Data listing START

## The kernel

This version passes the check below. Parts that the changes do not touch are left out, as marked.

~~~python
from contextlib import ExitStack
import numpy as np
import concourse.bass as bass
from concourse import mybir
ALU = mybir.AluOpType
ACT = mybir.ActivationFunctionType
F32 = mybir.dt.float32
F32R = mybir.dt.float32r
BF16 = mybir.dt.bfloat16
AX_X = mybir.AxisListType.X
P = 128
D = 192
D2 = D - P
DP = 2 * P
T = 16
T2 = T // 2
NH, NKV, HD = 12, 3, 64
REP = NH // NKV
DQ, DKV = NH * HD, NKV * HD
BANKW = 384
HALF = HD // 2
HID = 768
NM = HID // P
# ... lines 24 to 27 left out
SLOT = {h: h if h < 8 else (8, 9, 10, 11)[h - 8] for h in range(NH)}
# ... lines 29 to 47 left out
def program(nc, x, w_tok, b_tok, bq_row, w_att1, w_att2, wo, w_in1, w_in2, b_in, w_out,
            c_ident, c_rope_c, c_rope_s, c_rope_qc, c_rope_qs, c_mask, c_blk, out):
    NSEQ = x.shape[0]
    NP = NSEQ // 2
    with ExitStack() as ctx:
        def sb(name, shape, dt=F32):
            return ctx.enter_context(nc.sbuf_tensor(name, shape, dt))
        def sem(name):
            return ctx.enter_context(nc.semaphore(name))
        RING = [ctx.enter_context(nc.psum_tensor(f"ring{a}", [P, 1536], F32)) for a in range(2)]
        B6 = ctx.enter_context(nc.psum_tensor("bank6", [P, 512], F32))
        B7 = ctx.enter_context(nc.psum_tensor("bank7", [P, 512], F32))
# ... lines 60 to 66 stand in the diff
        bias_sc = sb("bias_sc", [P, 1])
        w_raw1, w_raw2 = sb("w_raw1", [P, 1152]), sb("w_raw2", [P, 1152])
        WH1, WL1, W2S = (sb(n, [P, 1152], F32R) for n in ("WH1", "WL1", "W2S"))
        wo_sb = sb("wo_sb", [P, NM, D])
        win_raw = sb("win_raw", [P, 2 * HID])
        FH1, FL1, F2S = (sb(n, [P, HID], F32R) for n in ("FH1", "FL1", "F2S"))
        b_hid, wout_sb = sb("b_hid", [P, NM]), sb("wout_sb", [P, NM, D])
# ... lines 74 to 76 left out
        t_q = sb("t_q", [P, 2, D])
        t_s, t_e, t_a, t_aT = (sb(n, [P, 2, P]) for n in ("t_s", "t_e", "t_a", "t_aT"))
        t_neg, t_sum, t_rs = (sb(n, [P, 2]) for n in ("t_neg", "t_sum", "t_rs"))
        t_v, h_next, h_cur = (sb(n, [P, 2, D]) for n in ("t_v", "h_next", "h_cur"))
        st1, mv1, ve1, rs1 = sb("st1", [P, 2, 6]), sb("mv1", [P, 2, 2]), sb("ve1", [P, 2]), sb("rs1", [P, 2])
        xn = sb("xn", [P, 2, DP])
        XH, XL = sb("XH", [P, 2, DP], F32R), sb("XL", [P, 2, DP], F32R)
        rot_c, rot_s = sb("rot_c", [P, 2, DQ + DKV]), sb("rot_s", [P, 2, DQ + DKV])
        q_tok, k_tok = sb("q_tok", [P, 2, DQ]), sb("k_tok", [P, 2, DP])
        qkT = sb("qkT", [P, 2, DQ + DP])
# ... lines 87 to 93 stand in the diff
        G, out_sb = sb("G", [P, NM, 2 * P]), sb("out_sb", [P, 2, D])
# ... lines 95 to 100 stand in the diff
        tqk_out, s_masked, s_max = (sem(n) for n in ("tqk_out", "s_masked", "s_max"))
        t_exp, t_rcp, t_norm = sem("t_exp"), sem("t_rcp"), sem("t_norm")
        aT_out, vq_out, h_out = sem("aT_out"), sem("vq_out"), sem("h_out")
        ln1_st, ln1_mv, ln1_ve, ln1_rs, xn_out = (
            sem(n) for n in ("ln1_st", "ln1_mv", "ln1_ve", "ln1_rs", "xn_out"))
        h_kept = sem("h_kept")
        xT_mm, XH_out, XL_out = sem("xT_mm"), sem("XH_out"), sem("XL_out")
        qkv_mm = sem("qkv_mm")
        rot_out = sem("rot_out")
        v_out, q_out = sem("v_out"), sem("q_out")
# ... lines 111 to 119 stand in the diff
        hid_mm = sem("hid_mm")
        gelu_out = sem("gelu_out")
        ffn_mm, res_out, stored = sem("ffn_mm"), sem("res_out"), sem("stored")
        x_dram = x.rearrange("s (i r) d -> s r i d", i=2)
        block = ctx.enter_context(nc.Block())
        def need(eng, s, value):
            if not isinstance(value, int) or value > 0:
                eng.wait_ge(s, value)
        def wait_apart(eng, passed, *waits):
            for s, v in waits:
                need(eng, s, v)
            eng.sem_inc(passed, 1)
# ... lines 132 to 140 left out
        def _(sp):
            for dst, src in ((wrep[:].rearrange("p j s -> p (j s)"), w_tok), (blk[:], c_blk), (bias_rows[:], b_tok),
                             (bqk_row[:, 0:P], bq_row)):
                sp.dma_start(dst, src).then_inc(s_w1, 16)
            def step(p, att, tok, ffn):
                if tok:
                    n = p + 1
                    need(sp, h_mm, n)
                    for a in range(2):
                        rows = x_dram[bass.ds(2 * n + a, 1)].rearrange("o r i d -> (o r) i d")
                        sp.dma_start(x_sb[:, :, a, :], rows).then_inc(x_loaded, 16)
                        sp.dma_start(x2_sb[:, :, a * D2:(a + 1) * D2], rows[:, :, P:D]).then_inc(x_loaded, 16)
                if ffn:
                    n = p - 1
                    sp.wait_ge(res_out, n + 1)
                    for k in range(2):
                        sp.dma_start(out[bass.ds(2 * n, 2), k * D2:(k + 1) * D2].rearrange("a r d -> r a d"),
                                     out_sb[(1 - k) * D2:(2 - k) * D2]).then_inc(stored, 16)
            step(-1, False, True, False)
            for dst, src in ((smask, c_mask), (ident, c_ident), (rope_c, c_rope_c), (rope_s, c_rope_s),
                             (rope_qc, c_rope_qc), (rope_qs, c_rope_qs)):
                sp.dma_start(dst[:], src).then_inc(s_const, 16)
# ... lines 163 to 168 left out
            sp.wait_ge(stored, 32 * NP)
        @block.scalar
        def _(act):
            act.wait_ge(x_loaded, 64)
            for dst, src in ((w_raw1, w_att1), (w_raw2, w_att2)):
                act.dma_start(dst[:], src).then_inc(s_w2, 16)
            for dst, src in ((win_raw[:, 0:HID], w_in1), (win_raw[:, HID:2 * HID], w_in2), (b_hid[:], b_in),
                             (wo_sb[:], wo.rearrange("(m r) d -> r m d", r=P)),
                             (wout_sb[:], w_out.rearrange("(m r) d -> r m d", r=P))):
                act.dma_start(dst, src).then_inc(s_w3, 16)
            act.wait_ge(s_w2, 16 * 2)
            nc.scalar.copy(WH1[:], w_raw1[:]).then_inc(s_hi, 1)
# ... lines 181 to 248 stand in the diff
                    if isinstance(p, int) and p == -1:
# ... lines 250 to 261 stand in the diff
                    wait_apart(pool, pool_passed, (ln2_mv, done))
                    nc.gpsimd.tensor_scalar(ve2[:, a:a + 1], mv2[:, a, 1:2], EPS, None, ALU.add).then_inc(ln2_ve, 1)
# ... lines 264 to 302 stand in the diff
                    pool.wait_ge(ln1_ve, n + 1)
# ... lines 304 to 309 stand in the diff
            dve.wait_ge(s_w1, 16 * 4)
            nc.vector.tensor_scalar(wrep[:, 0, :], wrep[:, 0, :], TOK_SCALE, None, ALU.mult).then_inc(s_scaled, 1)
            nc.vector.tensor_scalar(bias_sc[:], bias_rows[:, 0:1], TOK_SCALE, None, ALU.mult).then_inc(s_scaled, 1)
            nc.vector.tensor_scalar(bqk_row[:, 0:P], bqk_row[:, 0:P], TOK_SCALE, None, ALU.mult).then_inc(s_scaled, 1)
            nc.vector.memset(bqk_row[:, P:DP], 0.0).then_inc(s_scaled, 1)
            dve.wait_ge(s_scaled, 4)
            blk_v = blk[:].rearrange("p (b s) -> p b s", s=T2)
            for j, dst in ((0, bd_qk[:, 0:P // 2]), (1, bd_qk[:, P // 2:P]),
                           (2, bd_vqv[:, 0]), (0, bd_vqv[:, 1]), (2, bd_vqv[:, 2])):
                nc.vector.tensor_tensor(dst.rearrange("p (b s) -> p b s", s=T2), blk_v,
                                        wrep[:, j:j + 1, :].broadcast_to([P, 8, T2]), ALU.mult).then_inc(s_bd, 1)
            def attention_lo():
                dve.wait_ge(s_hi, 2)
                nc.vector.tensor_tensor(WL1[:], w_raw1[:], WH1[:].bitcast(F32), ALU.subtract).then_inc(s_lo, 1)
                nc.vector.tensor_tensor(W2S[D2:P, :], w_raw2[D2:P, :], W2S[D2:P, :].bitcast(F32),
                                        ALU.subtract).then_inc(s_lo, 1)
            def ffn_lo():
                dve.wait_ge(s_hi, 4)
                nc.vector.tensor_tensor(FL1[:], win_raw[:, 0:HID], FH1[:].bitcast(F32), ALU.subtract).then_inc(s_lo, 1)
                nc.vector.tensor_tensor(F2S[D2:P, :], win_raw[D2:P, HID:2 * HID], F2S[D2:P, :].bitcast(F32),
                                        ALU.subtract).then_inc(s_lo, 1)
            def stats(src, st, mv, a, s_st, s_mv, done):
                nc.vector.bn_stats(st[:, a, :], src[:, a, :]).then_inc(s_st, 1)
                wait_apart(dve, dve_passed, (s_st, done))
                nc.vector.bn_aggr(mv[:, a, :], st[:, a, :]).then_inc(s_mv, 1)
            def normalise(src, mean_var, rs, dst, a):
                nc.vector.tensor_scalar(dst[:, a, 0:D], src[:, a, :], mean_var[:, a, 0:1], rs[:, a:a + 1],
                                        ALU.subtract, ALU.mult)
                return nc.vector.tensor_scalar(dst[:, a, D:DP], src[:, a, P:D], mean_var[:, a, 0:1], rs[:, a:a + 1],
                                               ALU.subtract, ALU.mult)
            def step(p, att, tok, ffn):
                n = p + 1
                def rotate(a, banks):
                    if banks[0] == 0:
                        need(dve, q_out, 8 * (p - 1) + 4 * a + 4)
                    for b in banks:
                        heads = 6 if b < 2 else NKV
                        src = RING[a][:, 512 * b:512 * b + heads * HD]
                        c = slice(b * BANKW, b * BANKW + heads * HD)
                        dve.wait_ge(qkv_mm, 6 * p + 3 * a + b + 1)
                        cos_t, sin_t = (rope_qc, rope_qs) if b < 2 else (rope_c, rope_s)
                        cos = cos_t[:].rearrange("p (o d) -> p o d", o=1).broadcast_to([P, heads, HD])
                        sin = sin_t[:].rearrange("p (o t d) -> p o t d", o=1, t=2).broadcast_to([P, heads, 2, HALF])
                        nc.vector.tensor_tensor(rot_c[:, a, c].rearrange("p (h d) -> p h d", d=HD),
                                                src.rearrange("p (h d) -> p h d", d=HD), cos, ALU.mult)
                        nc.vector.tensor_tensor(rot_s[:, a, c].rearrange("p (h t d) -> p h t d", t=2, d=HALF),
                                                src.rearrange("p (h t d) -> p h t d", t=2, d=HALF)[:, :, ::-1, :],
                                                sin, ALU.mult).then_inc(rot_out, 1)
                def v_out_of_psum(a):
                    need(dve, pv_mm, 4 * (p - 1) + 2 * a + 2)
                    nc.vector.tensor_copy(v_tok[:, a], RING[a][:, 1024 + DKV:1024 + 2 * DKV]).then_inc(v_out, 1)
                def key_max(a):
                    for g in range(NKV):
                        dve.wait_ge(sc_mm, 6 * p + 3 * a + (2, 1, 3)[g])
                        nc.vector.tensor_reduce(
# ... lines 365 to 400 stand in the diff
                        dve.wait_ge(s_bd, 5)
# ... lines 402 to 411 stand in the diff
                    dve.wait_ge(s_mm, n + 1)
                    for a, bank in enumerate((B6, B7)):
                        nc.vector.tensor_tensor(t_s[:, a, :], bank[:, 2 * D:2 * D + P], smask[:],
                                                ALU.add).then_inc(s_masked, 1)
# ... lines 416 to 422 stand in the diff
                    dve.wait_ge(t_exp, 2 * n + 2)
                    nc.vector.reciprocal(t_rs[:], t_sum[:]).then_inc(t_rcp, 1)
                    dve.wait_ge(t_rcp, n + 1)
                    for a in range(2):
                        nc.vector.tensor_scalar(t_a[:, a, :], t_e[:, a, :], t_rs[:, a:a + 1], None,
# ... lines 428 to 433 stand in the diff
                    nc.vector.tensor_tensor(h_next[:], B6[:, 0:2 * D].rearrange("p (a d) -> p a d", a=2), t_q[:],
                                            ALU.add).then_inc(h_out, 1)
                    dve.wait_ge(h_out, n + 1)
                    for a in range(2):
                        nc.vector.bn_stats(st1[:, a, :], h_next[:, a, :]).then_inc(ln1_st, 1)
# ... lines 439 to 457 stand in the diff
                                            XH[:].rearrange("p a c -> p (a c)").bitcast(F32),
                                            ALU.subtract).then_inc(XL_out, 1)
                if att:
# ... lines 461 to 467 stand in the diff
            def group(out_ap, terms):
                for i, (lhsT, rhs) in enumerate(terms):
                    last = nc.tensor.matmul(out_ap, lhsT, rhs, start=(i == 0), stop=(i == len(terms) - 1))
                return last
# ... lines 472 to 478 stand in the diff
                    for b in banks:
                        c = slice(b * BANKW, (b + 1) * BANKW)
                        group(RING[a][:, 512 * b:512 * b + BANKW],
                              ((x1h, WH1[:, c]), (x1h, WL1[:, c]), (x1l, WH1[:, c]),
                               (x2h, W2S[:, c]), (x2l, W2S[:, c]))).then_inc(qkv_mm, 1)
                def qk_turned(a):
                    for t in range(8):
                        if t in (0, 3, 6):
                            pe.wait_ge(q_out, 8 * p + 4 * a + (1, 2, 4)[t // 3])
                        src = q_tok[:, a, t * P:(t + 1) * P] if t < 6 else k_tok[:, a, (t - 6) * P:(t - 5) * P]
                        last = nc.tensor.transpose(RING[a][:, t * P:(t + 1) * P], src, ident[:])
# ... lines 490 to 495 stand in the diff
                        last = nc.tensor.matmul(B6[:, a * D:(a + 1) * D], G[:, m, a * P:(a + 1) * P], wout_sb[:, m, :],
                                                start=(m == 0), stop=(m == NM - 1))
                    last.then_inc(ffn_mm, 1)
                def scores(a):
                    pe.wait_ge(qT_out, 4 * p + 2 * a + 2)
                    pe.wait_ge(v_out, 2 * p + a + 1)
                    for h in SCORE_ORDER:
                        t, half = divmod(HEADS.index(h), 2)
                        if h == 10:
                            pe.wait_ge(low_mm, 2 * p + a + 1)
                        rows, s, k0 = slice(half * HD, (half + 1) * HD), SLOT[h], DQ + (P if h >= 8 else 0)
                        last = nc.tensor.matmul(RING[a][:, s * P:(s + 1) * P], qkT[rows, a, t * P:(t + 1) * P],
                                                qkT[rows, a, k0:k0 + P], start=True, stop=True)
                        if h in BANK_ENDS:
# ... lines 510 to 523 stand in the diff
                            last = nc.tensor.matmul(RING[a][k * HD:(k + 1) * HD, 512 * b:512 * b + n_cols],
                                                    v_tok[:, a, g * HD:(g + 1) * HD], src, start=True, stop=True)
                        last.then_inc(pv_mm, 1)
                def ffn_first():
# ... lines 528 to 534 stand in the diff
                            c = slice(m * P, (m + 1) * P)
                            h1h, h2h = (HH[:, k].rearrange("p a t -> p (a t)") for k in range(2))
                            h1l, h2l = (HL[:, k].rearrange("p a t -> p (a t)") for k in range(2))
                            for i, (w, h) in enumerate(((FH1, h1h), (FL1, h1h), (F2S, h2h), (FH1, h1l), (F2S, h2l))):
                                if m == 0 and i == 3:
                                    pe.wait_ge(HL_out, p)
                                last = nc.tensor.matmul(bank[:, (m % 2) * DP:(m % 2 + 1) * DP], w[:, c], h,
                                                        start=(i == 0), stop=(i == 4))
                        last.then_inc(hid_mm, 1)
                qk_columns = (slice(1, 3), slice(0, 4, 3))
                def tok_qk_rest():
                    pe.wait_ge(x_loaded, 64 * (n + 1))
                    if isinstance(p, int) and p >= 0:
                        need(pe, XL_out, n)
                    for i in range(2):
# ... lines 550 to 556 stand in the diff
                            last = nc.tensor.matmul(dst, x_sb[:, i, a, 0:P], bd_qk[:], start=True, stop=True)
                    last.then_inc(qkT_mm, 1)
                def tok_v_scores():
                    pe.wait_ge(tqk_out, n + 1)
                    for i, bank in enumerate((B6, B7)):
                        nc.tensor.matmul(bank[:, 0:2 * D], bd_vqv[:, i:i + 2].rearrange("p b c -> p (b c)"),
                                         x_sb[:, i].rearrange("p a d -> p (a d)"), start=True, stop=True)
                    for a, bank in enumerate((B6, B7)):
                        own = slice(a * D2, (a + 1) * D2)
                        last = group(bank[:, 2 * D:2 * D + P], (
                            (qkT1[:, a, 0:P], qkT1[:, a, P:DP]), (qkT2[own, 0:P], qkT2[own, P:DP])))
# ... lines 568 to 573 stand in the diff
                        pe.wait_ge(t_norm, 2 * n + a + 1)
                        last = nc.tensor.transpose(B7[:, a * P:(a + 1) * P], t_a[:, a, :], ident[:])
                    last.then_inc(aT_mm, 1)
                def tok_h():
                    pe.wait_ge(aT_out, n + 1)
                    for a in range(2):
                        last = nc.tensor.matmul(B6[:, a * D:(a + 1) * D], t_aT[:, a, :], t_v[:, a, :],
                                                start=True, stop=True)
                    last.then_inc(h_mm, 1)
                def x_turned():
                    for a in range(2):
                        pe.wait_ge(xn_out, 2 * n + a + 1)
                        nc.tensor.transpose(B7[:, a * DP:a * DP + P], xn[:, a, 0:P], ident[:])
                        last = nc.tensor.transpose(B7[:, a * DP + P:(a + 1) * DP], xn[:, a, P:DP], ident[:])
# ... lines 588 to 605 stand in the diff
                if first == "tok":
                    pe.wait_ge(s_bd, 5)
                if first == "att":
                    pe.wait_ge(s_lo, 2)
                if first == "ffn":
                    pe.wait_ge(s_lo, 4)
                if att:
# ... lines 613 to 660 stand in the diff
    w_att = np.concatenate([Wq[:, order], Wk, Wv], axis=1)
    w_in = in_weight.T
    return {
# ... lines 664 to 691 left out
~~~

Data listing END

> **Problem description**
When you answer, output each line of the data exactly as given, from its first line up to and including the one with "a in range(2)]".

> **Finished task**
## The kernel

This version passes the check below. Parts that the changes do not touch are left out, as marked.

~~~python
from contextlib import ExitStack
import numpy as np
import concourse.bass as bass
from concourse import mybir
ALU = mybir.AluOpType
ACT = mybir.ActivationFunctionType
F32 = mybir.dt.float32
F32R = mybir.dt.float32r
BF16 = mybir.dt.bfloat16
AX_X = mybir.AxisListType.X
P = 128
D = 192
D2 = D - P
DP = 2 * P
T = 16
T2 = T // 2
NH, NKV, HD = 12, 3, 64
REP = NH // NKV
DQ, DKV = NH * HD, NKV * HD
BANKW = 384
HALF = HD // 2
HID = 768
NM = HID // P
# ... lines 24 to 27 left out
SLOT = {h: h if h < 8 else (8, 9, 10, 11)[h - 8] for h in range(NH)}
# ... lines 29 to 47 left out
def program(nc, x, w_tok, b_tok, bq_row, w_att1, w_att2, wo, w_in1, w_in2, b_in, w_out,
            c_ident, c_rope_c, c_rope_s, c_rope_qc, c_rope_qs, c_mask, c_blk, out):
    NSEQ = x.shape[0]
    NP = NSEQ // 2
    with ExitStack() as ctx:
        def sb(name, shape, dt=F32):
            return ctx.enter_context(nc.sbuf_tensor(name, shape, dt))
        def sem(name):
            return ctx.enter_context(nc.semaphore(name))
        RING = [ctx.enter_context(nc.psum_tensor(f"ring{a}", [P, 1536], F32)) for a in range(2)]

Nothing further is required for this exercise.